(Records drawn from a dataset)
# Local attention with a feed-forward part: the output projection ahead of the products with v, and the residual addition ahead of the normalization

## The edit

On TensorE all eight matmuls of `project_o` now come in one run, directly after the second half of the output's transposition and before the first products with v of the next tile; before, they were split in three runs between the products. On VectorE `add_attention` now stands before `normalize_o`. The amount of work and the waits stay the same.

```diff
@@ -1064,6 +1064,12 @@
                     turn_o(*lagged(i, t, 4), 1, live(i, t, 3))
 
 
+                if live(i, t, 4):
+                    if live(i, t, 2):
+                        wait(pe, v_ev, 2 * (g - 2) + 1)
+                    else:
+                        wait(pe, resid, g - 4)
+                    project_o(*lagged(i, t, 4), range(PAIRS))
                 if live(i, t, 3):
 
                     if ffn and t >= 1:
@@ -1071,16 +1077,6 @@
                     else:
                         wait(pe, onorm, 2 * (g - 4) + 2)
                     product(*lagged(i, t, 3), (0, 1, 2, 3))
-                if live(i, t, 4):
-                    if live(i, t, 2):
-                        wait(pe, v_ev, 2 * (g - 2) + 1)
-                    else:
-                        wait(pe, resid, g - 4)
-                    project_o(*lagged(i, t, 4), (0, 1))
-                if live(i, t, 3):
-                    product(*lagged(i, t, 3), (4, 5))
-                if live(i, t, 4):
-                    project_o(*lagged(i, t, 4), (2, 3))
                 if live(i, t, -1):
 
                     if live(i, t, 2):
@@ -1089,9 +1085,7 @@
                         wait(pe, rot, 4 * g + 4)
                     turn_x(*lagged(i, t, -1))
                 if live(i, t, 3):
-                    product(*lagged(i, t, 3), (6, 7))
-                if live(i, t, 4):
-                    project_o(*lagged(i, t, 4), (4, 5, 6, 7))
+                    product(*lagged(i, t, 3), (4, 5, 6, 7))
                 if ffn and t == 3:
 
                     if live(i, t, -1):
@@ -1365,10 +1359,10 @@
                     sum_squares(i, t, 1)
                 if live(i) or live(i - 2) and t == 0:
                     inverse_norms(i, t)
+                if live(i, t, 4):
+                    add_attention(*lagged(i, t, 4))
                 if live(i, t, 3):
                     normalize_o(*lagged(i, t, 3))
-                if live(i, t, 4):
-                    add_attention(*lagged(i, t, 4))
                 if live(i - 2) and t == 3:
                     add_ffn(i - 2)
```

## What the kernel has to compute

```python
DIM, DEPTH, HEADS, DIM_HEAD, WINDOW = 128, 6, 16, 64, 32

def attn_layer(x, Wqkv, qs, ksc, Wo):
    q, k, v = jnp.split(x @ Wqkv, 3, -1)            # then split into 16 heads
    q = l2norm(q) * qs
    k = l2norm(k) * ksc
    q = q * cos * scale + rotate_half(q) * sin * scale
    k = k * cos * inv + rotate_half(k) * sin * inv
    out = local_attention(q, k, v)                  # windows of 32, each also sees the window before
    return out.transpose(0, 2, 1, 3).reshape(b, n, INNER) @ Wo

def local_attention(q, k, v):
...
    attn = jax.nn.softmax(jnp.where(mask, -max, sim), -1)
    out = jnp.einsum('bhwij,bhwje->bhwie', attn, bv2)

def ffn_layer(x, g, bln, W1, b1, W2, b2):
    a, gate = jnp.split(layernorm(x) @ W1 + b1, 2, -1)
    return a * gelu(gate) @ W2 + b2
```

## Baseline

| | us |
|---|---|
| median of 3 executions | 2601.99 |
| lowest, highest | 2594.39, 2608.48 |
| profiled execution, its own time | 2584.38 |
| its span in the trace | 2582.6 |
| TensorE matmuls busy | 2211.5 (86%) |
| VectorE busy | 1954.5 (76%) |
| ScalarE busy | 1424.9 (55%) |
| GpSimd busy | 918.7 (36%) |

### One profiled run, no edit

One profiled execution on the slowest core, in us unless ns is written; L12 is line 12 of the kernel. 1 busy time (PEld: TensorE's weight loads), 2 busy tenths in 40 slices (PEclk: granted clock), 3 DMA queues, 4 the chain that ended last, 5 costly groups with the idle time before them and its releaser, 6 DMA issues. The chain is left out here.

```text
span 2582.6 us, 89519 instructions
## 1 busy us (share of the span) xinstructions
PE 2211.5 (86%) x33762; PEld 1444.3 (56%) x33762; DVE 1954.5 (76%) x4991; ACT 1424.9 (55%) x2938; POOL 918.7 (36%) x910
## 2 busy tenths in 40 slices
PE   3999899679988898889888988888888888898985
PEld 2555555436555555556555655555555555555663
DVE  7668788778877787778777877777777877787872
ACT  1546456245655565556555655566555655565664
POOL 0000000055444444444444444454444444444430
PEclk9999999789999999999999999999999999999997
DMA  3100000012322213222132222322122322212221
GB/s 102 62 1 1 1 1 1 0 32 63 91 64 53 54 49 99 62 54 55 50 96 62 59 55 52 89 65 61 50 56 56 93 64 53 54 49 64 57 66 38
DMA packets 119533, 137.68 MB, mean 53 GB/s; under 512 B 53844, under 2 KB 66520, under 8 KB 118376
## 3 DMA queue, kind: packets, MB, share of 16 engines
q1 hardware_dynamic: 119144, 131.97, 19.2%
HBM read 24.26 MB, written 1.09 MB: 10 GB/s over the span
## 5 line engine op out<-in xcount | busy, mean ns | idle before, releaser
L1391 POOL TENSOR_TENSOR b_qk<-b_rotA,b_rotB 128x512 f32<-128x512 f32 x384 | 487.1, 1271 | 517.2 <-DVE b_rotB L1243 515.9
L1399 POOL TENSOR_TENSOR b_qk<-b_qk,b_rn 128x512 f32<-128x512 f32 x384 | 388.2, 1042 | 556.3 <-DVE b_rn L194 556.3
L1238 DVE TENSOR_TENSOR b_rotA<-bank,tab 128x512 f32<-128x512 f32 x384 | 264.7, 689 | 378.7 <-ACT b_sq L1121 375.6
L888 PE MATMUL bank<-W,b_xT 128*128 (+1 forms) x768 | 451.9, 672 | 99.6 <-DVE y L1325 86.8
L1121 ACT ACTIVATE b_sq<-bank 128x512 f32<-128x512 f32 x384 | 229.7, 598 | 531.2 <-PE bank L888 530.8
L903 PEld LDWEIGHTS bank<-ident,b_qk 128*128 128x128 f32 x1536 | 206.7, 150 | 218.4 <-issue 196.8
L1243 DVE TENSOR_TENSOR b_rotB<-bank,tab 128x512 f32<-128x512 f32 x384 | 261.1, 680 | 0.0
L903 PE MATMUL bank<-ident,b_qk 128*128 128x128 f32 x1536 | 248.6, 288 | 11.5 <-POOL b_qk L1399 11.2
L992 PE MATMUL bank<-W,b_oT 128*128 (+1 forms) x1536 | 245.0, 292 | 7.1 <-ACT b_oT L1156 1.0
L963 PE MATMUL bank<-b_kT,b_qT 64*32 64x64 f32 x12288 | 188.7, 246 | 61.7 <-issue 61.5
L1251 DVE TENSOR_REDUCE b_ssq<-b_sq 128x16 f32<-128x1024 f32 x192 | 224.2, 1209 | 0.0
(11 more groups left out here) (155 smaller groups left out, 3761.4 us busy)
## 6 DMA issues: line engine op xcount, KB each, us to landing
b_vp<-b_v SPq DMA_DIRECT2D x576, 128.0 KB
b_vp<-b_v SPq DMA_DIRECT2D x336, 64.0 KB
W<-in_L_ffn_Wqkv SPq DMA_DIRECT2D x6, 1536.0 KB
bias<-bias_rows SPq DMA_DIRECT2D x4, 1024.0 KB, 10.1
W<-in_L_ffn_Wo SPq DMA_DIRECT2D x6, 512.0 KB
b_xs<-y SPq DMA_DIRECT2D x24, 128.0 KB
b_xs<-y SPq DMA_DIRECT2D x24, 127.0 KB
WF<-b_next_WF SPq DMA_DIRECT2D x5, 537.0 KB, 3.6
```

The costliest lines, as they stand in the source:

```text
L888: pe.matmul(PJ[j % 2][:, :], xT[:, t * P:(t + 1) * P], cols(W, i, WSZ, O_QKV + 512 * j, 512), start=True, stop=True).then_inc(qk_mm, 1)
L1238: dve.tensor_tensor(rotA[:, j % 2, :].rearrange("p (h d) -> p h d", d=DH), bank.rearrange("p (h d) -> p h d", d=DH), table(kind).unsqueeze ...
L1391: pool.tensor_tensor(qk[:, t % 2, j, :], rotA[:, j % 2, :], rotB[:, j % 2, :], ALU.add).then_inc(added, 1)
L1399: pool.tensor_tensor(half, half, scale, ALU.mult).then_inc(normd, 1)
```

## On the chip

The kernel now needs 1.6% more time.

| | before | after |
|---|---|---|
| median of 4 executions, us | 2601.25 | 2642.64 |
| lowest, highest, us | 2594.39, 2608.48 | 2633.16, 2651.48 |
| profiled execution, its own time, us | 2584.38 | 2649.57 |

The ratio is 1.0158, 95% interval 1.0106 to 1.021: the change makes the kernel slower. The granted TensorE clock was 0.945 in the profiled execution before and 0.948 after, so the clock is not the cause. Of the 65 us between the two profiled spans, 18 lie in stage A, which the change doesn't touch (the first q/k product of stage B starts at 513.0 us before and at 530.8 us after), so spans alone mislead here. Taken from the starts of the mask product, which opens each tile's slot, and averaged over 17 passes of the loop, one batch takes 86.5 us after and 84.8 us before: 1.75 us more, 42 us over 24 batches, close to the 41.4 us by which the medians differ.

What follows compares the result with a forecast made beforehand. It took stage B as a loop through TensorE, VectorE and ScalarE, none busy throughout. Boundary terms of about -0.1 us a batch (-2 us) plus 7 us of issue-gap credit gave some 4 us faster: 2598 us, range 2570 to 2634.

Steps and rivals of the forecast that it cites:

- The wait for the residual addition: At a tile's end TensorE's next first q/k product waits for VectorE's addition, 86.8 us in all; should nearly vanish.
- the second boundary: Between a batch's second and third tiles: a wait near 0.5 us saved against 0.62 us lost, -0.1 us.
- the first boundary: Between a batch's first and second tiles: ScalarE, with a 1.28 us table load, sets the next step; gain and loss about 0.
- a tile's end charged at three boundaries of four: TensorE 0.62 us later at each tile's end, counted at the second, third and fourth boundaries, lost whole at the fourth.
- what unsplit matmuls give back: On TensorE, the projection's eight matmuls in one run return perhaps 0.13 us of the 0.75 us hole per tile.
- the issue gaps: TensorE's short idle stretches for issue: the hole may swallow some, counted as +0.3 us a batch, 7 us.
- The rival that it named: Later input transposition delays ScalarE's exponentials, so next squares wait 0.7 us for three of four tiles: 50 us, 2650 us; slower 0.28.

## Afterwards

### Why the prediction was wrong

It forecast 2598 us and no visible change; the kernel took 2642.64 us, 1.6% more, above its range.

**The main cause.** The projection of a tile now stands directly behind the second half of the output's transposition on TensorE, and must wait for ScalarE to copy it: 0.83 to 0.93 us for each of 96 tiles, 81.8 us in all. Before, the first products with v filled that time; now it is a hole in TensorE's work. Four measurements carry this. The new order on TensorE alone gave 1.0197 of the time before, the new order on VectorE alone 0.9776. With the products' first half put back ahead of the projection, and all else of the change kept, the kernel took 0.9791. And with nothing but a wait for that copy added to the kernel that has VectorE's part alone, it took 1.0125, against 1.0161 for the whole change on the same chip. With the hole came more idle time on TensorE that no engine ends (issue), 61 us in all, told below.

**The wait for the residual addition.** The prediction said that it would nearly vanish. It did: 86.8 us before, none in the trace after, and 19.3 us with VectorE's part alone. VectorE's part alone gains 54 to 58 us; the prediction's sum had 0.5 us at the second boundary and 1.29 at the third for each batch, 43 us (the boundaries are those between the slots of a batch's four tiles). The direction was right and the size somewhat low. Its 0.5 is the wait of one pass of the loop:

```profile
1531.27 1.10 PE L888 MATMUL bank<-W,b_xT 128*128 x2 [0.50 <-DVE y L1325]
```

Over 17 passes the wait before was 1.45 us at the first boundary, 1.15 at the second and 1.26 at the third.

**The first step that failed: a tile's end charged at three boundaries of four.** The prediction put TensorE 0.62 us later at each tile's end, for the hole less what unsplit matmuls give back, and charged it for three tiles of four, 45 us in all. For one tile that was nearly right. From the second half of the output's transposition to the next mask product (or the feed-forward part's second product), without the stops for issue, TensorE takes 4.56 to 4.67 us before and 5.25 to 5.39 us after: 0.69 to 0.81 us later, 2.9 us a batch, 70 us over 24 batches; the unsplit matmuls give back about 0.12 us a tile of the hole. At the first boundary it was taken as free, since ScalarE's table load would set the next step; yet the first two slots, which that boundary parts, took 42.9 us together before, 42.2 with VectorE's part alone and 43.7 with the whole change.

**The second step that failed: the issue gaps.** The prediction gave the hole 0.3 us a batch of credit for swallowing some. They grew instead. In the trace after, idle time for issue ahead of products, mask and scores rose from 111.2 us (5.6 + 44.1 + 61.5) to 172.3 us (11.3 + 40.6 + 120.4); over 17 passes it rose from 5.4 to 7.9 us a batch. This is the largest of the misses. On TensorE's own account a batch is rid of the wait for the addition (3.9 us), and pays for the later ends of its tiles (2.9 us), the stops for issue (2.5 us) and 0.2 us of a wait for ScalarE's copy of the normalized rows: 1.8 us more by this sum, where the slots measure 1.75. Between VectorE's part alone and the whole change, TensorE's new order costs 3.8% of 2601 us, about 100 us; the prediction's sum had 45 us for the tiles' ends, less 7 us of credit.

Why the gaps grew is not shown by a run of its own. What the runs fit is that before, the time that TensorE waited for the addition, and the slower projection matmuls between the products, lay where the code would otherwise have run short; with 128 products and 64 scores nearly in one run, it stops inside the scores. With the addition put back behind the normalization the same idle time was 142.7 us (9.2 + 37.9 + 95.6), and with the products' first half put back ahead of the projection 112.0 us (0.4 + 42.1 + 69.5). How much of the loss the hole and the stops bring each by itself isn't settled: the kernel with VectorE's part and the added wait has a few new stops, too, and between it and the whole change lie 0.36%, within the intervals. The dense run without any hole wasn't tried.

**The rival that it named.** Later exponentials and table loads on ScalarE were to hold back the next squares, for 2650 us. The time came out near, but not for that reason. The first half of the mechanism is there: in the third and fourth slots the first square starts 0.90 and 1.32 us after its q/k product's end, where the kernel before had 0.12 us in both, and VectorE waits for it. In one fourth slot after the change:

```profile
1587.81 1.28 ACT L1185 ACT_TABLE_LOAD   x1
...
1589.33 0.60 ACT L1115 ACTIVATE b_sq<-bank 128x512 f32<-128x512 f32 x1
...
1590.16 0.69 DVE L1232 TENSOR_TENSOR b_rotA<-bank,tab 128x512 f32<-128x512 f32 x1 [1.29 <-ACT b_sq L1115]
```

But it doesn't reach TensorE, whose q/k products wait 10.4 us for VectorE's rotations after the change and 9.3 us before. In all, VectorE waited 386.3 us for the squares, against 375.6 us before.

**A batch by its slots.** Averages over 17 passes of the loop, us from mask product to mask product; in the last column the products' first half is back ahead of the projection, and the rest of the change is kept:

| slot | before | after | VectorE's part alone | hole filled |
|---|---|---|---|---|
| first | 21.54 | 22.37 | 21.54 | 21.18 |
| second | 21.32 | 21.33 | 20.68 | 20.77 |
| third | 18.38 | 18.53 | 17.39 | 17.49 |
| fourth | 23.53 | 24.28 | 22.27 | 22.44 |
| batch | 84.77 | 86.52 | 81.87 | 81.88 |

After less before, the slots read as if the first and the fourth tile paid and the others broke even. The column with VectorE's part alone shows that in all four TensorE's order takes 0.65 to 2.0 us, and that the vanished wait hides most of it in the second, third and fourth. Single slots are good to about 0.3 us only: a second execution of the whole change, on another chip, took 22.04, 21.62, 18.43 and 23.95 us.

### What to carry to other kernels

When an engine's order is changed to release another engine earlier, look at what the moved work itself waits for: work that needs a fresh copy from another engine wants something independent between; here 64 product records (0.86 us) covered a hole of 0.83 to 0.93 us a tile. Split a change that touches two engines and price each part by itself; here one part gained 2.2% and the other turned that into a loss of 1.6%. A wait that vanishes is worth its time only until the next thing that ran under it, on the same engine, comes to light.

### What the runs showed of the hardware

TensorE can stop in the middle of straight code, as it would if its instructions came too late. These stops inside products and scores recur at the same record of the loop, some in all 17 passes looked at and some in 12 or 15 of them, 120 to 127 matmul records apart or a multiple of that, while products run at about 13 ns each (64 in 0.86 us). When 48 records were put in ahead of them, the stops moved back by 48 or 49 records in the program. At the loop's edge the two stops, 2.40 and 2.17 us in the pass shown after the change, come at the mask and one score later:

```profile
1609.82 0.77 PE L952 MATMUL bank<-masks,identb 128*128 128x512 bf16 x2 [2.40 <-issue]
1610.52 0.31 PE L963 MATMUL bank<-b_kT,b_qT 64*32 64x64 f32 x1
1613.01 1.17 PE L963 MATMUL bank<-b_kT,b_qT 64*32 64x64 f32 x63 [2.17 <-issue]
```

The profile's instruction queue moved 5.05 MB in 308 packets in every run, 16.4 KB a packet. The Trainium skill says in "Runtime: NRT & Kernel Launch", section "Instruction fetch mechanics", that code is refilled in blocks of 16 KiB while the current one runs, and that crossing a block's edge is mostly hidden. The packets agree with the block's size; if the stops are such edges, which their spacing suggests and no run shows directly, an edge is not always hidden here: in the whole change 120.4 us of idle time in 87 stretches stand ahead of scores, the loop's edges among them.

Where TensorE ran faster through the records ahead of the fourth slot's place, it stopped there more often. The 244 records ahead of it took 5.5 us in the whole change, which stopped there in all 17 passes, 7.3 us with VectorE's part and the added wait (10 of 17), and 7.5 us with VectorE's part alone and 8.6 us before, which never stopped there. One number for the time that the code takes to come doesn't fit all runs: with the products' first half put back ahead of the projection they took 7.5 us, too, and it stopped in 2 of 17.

#### WHAT IS EXPECTED:
Proceeding from the line containing "20.68 | 20.77 |" through the line containing "81.87 | 81.88 |", transcribe the lines above exactly, both end lines included.

#### WRITTEN SOLUTION:
| second | 21.32 | 21.33 | 20.68 | 20.77 |
| third | 18.38 | 18.53 | 17.39 | 17.49 |
| fourth | 23.53 | 24.28 | 22.27 | 22.44 |
| batch | 84.77 | 86.52 | 81.87 | 81.88 |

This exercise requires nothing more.